Taxa summaries in both types of sample were compared in each patient in a paired method, using Pearson's correlation coefficient. This was calculated using the QIIME script compare_taxa_summaries.py. The summarized overall coefficient calculated by the script was 0.77 [95% CI:0.75 to 0.78] (p = 0.001), indicating a strong correlation of taxonomic assignment between both sampling methods. The detailed within patient paired correlation results are found in Table 2, which shows a strong correlation between all pairs except for one pair of samples which showed no or weak correlation.

thumbnail
Table 2. Pairwise, within-patient correlations as calculated by the QIIME script compare_taxa_summaries.py.

https://doi.org/10.1371/journal.pone.0123216.t002

Discussion

In this study, we investigated whether there was a significant difference in microbiome results between swab and mucosal tissue samples obtained from the same site of the same patients. We investigated this through alpha diversity, beta diversity, PCoA, as well as the taxonomy assignments. Our results suggest a good correlation between swabs and mucosal tissue samples, with no major significant differences in bacterial composition.

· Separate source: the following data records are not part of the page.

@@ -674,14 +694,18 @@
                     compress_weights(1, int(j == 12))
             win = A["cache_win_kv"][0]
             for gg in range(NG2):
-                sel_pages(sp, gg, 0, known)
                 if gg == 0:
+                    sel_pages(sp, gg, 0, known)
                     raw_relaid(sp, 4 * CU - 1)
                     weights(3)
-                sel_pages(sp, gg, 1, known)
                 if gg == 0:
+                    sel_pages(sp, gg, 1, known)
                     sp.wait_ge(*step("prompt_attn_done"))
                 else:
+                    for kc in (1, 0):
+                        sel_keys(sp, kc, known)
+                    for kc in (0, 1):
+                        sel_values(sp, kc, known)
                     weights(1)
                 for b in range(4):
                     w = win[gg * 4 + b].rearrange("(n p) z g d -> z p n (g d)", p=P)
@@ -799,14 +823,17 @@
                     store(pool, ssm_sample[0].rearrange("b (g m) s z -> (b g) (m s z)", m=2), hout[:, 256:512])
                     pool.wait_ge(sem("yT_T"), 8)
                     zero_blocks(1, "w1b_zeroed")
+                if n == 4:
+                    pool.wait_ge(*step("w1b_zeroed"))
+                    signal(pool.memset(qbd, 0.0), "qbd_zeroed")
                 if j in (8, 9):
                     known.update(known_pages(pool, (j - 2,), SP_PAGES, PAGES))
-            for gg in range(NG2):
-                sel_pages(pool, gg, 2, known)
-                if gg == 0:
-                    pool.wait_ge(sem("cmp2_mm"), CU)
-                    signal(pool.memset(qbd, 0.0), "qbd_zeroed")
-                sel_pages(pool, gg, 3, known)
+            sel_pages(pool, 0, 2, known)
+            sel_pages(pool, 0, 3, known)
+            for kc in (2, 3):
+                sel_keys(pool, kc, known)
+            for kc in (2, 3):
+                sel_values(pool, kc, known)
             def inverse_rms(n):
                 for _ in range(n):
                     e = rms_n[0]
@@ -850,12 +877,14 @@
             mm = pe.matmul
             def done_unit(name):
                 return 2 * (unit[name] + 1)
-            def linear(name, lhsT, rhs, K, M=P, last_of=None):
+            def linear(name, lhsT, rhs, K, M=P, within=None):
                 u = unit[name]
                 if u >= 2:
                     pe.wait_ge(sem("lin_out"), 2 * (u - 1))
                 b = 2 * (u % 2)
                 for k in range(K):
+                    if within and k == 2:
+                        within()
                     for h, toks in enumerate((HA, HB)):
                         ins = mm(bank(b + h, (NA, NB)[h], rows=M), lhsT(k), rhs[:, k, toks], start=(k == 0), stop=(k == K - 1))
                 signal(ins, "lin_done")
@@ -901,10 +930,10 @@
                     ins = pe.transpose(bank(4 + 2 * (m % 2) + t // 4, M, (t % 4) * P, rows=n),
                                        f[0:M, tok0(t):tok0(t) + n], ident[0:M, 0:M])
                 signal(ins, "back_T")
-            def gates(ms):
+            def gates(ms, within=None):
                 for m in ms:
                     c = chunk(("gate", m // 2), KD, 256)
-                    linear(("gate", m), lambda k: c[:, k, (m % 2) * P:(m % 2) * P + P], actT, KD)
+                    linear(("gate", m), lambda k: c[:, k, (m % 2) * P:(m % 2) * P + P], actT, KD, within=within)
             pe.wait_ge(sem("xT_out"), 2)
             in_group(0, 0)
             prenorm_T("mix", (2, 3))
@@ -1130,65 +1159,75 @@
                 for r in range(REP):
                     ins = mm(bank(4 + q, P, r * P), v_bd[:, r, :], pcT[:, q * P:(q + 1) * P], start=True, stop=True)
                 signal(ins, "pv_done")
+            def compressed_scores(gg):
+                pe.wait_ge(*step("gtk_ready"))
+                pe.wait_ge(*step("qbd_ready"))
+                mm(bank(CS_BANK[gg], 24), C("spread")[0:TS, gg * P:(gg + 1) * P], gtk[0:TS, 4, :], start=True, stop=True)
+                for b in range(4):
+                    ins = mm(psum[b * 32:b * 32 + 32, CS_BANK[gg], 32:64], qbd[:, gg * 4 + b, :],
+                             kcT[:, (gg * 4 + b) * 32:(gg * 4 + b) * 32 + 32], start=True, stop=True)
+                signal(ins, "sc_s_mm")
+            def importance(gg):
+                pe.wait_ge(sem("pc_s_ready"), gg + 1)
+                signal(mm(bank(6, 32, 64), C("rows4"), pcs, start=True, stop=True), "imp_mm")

We found that mucosal tissue biopsy samples had higher observed species richness (30.6 species for swab, versus 36 species for mucosa) as well as alpha diversity indices (Faith’s and Shannon’s indices) (Fig 2B, 2C and 2D). However, this difference in richness and diversity did not reach statistical significance between the two groups. The plots in Fig 2A show that rarefaction curves have plateaued and reached asymptote. This indicates good sampling at the chosen cutoff depth of 1100 reads, and that a higher depth of sequencing is unlikely to discover more unique species (and increased diversity) for the sampled environment. We then explored whether the type of sample would have an effect on beta diversity metrics (Bray-Curtis and Weighted and unweighted UniFrac), and this showed no significant effect of sample type on beta diversity. (Fig 3) PCoA plots suggested a better clustering of samples by patient, rather than the type of sample. (Figs 4 and 5) Moreover, we calculated a high Pearson’s correlation coefficient between the taxa summaries of both sample types (r = 0.77, p = 0.001).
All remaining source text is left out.